19 Days to Sochi: Canada’s freestyle depth

Riddle warms up ahead of the halfpipe final at the U.S. Snowboarding and Freeskiing Grand Prix in Colorado on Jan. 12. (Streeter Lecka/Getty Images)

Tomorrow, 26 Canadian freestyle ski athletes—moguls, aerials, halfpipe and slopestyle—will be nominated to the Sochi-bound Olympic team.

Twenty-six sounds like a lot of tickets, but Canada is incredibly deep in freestyle. “It’s going be really tight,” says Mike Riddle, a podium favourite in ski halfpipe.

The 2012 overall world cup champ, Riddle can breathe easy since he earned his Olympic berth in December. He breaks down just how deep this team is:

“In halfpipe we have six guys on the team and every one of them has the potential to podium in any event we go to, but we’re only sending three or four to Sochi. The girls’ team is also strong. The Canadian team is strong across all the disciplines within freestyle, so the halfpipe skiers are competing against the mogul skiers and the aerial skiers and the slopestyle skiers for spots.”

Riddle says this isn’t a problem for most countries.

“It affects Canada more than anyone, and a little bit the U.S. The other countries don’t have the depth,” he says. “For Canada, we’ve qualified for 40 Olympic spots, but we only get to send 26.”

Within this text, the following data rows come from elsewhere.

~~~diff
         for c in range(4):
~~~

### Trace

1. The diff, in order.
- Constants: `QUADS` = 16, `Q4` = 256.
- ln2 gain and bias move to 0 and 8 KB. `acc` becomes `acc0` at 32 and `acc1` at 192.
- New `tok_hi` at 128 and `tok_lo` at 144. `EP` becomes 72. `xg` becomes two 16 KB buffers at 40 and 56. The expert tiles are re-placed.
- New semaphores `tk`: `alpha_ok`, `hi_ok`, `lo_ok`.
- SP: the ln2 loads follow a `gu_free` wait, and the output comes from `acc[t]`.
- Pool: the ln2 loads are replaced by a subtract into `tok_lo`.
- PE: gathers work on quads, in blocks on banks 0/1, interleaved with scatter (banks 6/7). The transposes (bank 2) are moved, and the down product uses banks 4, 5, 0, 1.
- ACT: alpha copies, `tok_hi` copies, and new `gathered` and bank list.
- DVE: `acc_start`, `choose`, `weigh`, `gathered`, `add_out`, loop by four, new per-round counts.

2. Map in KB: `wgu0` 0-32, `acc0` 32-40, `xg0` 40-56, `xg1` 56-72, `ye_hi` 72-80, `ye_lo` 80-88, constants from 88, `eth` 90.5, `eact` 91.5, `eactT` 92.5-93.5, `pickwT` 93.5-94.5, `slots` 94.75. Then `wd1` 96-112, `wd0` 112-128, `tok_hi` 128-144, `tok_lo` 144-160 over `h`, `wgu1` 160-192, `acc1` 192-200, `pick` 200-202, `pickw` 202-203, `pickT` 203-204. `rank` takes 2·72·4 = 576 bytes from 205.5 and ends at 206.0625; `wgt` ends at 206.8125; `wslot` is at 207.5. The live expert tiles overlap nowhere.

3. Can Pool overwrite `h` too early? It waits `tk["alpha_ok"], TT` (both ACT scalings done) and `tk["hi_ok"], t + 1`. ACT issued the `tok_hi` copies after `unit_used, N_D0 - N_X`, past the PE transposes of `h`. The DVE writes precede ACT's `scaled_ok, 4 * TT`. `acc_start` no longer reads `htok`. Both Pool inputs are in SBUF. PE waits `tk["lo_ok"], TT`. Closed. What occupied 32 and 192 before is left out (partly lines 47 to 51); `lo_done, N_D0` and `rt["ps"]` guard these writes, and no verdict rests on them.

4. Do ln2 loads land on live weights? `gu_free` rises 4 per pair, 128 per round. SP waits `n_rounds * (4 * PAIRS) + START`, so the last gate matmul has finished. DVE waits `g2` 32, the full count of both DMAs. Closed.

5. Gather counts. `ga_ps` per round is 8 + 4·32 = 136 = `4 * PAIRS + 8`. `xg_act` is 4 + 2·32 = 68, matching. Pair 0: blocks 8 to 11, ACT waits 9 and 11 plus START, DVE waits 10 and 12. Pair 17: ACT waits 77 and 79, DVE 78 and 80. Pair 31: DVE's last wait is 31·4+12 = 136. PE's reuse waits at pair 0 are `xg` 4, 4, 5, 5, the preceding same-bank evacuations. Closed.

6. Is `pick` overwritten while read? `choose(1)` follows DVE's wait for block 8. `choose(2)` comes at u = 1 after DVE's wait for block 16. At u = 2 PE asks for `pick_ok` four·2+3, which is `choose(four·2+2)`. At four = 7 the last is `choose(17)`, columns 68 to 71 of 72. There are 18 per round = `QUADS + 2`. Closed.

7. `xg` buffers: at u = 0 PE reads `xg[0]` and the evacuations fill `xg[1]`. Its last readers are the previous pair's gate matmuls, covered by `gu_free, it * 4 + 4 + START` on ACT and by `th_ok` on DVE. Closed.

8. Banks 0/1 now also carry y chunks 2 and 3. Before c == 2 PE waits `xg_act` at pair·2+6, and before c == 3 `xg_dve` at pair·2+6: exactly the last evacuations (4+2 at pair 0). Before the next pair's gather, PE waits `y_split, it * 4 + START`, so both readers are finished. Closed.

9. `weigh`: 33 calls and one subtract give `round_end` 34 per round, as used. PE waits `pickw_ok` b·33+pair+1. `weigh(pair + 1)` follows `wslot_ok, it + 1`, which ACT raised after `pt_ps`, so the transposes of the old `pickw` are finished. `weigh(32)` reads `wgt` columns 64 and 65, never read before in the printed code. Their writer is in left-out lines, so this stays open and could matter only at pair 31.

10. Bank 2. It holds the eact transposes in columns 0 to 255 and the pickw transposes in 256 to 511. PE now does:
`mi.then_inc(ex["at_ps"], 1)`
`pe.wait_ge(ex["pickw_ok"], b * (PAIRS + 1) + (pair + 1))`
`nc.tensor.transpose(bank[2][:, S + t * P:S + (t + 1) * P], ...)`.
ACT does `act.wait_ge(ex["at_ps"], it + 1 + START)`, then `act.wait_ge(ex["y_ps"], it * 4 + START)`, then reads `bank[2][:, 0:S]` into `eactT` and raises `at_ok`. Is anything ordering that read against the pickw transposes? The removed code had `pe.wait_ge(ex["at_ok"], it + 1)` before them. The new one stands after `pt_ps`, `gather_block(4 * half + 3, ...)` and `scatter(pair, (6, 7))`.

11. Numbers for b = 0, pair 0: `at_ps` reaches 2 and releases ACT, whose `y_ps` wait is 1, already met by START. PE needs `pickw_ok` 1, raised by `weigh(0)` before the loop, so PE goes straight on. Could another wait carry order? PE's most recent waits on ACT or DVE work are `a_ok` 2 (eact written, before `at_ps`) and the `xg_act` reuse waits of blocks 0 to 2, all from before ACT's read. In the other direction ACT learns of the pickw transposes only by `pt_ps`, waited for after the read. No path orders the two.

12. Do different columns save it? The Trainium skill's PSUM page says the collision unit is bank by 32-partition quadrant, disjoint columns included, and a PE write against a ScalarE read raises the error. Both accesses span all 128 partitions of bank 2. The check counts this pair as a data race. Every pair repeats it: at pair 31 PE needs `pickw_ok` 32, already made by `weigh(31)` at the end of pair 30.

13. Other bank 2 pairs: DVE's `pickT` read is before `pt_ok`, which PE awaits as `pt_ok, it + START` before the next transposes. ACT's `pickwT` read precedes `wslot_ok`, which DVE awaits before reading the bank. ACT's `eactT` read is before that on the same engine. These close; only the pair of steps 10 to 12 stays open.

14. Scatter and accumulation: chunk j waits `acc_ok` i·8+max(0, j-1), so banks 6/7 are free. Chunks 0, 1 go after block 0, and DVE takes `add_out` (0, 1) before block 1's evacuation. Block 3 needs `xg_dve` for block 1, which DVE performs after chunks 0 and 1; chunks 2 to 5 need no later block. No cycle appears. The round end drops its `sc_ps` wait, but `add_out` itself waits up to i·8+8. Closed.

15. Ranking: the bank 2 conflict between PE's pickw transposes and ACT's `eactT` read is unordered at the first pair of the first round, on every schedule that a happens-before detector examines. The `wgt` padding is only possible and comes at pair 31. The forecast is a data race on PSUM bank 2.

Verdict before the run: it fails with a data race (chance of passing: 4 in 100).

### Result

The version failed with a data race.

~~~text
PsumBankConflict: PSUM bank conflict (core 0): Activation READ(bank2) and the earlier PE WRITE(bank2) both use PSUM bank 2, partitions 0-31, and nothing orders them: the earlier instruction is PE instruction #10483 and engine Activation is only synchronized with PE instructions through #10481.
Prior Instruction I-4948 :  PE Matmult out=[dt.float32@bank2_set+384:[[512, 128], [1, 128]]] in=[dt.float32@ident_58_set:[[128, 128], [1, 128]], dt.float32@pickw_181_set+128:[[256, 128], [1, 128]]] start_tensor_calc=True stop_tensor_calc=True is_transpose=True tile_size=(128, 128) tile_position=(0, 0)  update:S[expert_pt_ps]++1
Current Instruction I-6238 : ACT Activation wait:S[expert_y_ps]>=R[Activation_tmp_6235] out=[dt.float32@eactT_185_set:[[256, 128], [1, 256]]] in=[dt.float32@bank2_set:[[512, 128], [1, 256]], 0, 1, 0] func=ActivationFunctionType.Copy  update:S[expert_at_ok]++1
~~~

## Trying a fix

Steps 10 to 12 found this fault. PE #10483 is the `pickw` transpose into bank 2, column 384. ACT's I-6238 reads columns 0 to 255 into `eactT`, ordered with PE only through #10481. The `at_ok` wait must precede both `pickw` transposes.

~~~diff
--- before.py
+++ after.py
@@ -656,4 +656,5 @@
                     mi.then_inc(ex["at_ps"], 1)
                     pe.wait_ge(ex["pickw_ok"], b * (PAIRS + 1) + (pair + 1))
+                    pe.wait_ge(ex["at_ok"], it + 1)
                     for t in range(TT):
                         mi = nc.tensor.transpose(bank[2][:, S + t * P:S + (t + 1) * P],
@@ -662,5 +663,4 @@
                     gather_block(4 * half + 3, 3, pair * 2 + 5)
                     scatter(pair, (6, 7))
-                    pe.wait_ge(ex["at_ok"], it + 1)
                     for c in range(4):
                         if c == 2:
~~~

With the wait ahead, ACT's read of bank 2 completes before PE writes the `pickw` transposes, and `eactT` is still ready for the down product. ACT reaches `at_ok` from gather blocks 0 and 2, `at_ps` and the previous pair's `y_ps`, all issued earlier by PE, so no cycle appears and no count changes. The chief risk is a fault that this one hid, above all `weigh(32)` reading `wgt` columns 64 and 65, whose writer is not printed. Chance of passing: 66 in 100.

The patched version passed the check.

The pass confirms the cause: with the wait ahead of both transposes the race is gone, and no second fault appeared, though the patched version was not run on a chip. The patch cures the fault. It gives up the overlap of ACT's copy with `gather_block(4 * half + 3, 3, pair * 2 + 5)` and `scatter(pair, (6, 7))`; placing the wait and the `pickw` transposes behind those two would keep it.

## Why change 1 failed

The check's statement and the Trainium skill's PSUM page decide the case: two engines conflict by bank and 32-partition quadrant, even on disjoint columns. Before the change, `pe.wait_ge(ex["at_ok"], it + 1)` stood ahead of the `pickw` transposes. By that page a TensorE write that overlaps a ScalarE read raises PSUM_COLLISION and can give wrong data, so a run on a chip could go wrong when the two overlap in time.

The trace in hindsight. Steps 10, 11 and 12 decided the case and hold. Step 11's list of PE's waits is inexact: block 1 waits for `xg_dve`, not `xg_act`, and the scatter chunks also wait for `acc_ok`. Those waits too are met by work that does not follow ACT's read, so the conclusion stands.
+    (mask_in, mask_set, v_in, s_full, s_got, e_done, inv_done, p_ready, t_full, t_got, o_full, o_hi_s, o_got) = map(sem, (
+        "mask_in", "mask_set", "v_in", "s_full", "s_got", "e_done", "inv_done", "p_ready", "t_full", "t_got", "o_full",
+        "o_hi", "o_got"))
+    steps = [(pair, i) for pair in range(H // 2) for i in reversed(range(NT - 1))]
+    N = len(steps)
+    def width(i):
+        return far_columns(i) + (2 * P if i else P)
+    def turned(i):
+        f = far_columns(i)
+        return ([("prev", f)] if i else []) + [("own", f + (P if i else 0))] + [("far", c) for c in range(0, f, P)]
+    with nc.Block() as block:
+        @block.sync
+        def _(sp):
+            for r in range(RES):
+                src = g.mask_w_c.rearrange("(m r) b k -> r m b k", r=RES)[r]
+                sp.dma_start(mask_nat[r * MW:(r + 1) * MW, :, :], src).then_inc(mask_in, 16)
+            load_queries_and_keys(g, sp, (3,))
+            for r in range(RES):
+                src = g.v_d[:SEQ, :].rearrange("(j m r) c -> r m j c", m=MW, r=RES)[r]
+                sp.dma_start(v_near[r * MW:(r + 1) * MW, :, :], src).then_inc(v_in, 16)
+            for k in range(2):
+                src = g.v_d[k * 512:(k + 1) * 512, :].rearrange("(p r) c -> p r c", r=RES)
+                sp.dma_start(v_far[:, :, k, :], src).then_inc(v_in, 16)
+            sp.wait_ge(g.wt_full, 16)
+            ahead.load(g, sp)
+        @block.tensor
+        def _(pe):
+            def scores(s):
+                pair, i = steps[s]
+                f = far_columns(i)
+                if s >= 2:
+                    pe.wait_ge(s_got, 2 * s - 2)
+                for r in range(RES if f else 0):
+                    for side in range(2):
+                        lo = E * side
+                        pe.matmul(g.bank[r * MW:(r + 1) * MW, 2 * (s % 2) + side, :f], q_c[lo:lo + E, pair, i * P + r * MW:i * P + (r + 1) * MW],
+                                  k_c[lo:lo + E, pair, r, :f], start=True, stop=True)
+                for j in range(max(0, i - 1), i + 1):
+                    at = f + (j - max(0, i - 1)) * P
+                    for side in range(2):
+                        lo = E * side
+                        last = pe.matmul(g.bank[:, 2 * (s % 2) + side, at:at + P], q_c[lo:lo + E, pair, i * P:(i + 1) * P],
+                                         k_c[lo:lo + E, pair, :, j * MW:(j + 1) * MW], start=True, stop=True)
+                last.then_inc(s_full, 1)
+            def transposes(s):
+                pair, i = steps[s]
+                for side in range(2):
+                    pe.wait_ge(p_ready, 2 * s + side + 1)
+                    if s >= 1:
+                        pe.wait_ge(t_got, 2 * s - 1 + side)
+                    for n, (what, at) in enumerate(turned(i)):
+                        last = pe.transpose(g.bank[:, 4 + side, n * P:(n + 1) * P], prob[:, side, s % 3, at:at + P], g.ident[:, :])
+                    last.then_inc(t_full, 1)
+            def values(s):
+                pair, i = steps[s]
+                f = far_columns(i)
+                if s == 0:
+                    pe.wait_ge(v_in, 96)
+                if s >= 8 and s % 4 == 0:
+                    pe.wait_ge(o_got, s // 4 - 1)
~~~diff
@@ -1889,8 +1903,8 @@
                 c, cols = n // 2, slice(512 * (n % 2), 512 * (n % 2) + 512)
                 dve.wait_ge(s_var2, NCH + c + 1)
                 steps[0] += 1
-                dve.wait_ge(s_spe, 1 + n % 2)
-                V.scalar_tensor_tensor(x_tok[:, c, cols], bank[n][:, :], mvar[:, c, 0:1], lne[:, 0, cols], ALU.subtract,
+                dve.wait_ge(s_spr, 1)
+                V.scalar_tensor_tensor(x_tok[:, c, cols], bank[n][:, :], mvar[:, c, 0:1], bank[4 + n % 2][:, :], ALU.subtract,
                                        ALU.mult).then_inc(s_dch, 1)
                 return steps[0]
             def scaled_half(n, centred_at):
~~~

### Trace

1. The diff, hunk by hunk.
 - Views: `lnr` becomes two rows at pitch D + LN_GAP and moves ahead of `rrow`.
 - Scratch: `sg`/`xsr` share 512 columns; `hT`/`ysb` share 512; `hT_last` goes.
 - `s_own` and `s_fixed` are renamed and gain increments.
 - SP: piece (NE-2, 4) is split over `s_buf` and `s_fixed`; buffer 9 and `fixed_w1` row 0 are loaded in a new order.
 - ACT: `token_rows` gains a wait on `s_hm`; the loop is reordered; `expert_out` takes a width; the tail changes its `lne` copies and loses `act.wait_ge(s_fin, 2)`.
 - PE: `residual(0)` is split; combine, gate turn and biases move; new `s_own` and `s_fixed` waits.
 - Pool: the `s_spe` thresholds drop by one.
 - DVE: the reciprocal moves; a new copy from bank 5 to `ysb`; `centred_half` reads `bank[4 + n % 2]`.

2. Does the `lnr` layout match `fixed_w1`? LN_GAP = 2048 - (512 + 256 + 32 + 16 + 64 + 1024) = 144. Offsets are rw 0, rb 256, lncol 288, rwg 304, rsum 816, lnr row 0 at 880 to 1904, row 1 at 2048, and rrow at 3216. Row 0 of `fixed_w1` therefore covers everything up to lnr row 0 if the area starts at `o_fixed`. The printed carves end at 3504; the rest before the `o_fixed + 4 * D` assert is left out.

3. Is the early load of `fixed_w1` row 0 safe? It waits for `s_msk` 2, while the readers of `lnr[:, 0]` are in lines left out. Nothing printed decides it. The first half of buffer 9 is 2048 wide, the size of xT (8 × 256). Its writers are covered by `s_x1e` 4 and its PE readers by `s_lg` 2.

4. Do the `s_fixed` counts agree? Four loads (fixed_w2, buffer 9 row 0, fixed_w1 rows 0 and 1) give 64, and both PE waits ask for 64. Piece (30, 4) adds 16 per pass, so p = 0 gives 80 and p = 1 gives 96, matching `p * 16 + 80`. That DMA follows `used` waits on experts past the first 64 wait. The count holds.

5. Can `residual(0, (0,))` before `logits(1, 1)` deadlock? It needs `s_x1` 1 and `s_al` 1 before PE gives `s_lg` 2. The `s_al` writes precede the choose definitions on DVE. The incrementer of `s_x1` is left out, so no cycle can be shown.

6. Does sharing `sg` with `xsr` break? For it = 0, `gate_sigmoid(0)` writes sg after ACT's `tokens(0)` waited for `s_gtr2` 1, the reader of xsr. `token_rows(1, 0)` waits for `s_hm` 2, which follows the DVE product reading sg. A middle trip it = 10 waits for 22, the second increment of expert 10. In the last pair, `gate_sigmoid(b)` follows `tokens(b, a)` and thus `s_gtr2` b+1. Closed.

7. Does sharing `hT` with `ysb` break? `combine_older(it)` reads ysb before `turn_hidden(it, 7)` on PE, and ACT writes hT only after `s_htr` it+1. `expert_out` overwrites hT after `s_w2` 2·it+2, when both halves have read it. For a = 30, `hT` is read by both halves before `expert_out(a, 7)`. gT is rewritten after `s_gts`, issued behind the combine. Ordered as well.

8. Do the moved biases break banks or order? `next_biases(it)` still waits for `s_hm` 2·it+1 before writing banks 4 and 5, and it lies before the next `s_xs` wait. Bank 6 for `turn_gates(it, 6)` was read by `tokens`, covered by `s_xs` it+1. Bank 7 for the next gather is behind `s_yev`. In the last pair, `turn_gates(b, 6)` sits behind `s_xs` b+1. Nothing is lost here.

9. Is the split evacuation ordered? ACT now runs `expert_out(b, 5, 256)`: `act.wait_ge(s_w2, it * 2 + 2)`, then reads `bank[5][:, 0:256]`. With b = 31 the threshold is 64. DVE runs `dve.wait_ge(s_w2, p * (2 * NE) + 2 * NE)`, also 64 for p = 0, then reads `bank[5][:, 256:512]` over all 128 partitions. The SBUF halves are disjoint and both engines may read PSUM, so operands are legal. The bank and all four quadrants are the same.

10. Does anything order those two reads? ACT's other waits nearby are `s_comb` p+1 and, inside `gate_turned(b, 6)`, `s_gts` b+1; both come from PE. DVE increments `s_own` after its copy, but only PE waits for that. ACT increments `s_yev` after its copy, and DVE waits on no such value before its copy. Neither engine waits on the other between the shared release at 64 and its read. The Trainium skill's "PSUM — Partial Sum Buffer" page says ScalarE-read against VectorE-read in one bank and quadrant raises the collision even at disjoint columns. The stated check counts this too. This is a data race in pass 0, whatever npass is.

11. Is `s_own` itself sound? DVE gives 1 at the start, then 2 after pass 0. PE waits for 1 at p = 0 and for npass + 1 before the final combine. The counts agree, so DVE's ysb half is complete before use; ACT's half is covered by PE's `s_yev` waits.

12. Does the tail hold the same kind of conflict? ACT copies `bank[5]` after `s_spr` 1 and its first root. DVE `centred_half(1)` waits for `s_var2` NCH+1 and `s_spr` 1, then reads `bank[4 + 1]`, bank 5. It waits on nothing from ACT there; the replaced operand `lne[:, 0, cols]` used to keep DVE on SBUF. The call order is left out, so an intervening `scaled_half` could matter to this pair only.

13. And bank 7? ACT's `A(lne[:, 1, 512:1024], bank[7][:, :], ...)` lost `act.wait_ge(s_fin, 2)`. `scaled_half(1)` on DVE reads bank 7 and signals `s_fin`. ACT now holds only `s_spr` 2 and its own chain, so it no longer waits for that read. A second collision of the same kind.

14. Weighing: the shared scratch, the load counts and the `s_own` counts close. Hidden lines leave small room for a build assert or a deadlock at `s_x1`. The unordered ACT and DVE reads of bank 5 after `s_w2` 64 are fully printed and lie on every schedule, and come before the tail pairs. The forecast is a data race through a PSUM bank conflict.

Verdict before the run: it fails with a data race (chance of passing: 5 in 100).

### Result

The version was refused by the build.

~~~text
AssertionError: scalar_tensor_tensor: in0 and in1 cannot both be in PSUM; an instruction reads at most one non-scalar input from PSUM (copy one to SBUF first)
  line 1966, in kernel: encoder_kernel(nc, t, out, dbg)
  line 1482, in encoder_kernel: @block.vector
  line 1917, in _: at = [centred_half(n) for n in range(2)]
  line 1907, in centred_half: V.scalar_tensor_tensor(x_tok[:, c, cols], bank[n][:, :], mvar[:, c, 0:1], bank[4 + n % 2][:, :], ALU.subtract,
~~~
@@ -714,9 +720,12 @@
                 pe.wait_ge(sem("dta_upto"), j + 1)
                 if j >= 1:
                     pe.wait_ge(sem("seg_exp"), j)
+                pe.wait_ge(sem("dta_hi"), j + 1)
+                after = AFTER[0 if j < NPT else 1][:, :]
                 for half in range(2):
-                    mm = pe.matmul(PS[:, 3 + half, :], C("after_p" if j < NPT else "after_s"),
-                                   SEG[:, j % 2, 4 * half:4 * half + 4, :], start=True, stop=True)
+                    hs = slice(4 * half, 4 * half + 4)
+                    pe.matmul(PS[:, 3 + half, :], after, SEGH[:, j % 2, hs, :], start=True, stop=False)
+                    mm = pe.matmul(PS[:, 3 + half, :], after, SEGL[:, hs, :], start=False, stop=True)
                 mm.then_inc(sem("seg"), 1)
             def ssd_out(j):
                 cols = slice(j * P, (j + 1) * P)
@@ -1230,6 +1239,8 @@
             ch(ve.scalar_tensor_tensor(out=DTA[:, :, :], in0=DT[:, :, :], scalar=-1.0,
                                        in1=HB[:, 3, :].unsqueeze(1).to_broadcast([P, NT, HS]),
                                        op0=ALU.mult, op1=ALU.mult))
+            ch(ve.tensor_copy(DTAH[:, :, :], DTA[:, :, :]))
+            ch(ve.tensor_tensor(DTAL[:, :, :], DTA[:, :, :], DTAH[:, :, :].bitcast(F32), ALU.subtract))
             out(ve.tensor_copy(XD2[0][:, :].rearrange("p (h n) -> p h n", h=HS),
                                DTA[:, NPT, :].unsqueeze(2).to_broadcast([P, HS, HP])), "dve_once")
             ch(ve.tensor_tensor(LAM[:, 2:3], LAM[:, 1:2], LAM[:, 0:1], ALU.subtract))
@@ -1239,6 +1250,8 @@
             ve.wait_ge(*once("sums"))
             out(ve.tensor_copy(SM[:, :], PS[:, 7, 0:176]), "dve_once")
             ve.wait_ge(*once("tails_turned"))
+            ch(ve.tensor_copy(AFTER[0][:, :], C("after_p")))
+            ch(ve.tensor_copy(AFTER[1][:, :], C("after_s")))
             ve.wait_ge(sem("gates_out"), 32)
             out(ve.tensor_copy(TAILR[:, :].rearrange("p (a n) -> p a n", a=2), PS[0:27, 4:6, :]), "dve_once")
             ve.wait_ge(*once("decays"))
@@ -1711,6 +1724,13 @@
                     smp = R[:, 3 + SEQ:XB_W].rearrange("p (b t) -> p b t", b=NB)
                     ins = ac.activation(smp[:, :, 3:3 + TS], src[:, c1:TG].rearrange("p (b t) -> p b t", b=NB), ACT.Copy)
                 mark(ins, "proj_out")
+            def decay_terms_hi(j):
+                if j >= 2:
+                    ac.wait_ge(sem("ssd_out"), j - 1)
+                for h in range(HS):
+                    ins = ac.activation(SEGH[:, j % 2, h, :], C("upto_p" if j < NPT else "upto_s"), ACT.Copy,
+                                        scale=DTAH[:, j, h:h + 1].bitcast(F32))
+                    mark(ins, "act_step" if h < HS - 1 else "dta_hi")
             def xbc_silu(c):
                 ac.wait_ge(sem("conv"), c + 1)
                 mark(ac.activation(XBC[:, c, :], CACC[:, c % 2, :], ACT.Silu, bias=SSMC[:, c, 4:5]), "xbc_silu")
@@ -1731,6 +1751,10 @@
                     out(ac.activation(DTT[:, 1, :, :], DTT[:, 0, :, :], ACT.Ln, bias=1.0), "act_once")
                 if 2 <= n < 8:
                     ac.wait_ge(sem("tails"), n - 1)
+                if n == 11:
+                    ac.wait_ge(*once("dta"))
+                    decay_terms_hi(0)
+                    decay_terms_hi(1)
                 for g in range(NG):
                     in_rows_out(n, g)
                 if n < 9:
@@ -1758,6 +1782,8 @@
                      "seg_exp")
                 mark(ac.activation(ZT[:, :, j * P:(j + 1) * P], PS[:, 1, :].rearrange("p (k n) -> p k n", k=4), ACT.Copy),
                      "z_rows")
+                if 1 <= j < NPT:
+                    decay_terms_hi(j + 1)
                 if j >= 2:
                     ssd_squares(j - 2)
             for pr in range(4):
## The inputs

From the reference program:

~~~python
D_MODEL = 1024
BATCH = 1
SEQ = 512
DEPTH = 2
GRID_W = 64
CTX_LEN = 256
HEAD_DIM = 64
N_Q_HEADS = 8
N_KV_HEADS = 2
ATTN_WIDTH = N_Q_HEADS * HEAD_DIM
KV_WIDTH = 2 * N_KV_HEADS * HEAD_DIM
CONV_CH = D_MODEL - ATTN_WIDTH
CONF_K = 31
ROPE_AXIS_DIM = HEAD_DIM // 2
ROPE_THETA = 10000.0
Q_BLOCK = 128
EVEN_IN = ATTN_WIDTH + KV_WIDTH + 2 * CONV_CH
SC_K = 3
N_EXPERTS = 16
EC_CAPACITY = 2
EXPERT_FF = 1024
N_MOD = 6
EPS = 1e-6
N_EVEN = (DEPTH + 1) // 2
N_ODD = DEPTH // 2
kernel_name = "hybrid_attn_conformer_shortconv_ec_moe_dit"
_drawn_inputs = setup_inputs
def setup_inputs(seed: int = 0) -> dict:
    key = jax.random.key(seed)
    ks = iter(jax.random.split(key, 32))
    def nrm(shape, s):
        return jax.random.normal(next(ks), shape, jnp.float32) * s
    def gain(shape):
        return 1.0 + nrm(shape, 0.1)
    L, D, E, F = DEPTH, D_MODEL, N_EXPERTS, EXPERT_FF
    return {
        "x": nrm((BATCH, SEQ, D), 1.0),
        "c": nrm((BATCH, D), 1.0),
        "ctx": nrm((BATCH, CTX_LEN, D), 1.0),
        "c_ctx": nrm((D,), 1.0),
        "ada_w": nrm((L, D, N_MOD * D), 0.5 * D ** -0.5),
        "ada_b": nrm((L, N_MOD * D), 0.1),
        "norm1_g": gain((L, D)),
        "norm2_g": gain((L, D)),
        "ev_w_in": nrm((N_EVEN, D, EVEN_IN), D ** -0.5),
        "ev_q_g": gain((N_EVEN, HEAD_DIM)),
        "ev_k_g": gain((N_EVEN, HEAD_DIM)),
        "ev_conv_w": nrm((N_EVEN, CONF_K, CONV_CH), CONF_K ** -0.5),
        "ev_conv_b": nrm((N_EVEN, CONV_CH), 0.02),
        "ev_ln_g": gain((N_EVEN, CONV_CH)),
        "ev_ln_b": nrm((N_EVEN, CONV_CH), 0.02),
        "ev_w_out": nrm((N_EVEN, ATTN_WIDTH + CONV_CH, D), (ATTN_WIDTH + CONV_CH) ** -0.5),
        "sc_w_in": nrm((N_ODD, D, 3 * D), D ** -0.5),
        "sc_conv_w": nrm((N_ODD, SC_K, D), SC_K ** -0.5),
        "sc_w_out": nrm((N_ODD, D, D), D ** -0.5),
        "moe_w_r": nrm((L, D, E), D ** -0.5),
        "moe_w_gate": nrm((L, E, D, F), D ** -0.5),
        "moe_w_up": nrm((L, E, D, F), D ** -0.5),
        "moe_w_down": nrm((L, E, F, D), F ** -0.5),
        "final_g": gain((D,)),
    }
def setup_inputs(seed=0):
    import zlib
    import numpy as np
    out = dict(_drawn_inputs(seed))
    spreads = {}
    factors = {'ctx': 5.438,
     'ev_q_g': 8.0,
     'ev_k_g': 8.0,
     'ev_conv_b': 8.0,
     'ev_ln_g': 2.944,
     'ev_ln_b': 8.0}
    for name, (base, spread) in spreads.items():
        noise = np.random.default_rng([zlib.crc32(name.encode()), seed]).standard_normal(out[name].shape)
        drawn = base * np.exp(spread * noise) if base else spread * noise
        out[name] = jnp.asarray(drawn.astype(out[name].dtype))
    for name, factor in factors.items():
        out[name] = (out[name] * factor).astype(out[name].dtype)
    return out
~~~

The process of deciding who goes is a complicated system based on four past results that count for points. Two of the results have to come this season. “Even the people competing, most of them don’t fully understand how it works,” Riddle says. “I don’t want to pretend I can explain it. The top guys are all going to go, but the ones ranked 20th through 30th, you could probably argue either way.”